• TASK REQUIREMENTS
In the records below, tally the lines that contain the word "first" and give only that number.

• DATA

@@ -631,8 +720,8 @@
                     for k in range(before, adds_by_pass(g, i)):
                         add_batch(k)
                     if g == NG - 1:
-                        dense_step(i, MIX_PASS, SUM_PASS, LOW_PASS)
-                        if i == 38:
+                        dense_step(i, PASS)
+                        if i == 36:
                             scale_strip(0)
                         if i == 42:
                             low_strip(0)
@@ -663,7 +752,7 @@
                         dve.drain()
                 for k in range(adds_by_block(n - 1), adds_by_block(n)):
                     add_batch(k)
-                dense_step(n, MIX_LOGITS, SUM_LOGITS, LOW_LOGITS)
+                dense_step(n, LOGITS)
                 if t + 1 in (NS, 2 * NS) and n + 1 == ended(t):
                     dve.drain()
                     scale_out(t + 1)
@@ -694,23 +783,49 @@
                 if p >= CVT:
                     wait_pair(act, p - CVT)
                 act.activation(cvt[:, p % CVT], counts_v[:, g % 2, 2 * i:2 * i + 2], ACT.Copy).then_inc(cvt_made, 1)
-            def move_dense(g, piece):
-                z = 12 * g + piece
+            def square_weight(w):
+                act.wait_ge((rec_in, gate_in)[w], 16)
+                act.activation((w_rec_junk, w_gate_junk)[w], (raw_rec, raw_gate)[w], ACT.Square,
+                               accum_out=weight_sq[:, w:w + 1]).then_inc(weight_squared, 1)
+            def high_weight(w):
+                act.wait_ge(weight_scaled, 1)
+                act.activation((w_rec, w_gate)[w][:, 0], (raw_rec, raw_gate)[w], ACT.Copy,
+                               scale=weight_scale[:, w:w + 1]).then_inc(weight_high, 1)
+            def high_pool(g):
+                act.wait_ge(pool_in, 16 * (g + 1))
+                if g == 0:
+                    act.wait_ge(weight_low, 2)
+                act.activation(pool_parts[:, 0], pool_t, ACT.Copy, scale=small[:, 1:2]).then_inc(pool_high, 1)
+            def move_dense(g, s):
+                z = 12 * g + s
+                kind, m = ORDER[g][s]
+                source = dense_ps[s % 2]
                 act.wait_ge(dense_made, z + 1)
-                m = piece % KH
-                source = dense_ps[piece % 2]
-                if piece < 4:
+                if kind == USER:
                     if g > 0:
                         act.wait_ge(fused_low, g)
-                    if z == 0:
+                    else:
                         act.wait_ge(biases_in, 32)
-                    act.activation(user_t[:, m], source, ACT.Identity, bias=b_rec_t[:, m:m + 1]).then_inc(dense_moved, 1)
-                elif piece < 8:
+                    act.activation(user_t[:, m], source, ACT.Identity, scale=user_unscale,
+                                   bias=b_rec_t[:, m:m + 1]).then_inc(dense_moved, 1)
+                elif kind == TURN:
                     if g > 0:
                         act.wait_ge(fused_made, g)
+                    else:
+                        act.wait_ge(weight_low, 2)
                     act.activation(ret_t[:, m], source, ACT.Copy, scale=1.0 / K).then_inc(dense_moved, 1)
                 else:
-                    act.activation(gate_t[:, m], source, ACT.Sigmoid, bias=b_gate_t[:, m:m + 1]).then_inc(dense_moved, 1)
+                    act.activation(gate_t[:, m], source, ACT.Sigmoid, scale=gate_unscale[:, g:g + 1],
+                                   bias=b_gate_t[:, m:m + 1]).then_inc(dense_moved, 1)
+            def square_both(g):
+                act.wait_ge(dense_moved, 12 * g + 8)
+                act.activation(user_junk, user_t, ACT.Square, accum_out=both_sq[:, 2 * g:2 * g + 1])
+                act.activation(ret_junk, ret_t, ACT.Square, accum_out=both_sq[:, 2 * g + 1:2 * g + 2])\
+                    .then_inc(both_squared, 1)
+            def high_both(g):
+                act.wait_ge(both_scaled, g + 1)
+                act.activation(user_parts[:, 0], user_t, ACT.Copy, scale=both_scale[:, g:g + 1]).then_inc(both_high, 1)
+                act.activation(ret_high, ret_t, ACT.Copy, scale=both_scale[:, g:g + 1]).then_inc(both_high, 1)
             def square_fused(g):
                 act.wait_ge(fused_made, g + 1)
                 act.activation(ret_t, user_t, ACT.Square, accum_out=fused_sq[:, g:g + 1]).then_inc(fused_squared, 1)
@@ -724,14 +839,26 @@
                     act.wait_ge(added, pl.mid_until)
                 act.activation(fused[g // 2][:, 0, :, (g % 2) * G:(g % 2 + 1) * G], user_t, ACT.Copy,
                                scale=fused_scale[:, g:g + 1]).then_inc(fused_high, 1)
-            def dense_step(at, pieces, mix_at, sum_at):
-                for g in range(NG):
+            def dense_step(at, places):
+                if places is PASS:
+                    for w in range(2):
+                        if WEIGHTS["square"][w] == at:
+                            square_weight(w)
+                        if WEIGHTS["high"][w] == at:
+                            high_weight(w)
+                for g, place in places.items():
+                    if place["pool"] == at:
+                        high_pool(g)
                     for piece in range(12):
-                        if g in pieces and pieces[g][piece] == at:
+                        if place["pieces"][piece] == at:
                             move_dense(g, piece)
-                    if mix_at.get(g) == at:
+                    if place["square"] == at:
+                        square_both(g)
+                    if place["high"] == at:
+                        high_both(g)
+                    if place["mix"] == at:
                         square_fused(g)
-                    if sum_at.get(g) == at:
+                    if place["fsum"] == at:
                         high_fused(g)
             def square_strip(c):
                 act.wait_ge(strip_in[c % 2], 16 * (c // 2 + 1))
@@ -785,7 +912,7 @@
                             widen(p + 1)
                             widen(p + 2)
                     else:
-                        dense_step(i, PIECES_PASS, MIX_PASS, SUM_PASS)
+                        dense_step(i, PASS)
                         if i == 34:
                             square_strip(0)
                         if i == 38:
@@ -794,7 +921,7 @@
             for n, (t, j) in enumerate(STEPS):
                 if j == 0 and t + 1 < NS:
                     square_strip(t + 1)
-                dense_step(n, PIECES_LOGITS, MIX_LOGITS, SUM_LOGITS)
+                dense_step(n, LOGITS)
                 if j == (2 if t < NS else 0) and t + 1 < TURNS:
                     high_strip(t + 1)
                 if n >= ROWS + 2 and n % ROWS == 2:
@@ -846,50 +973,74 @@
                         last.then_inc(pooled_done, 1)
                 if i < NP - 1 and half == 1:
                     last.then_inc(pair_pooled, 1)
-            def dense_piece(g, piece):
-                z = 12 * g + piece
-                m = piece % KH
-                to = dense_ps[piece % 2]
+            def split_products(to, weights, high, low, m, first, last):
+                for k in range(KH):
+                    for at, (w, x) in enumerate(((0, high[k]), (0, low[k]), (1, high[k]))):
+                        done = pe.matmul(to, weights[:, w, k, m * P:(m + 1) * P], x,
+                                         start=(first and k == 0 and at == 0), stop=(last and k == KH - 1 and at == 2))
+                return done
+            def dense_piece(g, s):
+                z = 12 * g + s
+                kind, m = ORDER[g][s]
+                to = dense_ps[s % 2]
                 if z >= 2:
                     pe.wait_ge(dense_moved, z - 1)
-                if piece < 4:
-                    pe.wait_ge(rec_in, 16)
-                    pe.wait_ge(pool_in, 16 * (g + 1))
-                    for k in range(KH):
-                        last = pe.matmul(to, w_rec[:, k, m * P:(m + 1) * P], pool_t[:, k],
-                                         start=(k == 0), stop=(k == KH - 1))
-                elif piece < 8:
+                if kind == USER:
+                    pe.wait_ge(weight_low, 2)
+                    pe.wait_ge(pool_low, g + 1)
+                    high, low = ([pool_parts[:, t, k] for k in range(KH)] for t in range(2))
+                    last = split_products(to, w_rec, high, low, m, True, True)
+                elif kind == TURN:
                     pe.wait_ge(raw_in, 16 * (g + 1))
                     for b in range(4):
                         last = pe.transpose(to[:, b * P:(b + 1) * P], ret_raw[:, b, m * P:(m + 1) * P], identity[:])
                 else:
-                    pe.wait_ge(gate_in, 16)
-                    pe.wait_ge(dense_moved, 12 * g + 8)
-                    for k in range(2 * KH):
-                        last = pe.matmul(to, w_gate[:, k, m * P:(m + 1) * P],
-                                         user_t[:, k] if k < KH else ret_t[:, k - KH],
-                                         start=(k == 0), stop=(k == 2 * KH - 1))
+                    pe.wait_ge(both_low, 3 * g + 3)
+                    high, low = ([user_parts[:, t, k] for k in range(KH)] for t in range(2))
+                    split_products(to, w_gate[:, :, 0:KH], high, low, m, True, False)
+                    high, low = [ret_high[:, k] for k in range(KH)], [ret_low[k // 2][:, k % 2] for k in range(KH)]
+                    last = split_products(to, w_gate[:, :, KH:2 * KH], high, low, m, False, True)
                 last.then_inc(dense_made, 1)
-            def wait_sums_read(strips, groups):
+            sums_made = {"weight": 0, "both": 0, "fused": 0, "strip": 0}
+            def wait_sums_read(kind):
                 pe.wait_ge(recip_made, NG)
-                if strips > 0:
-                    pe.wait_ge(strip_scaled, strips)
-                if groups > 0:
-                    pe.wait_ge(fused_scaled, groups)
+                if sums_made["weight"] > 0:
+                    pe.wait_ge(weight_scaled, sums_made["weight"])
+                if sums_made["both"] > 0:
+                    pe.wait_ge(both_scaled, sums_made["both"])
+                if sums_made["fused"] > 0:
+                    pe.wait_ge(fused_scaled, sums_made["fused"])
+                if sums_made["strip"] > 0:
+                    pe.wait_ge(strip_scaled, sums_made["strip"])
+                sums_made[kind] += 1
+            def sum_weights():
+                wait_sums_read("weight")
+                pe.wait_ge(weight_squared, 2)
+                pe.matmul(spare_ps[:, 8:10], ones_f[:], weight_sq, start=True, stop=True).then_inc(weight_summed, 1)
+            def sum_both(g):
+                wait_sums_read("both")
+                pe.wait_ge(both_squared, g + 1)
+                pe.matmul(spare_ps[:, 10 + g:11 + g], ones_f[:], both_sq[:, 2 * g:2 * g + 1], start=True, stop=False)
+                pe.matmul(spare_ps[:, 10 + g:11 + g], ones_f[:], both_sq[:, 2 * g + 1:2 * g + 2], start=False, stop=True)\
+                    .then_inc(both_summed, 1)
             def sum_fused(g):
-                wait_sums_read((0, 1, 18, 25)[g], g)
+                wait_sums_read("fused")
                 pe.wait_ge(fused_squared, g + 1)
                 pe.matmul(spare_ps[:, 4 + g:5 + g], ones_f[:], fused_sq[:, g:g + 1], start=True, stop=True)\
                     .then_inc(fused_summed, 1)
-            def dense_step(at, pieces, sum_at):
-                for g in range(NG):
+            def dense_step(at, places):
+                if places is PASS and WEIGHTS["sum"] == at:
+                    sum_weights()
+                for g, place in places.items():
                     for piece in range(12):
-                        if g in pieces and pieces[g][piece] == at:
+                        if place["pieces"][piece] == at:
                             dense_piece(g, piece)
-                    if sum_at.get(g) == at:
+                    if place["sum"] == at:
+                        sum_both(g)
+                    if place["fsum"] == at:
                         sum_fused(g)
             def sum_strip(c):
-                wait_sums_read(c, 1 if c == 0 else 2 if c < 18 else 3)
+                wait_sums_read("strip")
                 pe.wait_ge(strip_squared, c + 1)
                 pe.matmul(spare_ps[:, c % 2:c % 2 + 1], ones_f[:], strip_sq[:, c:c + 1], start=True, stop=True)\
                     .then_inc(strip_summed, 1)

• TASK RESPONSE
2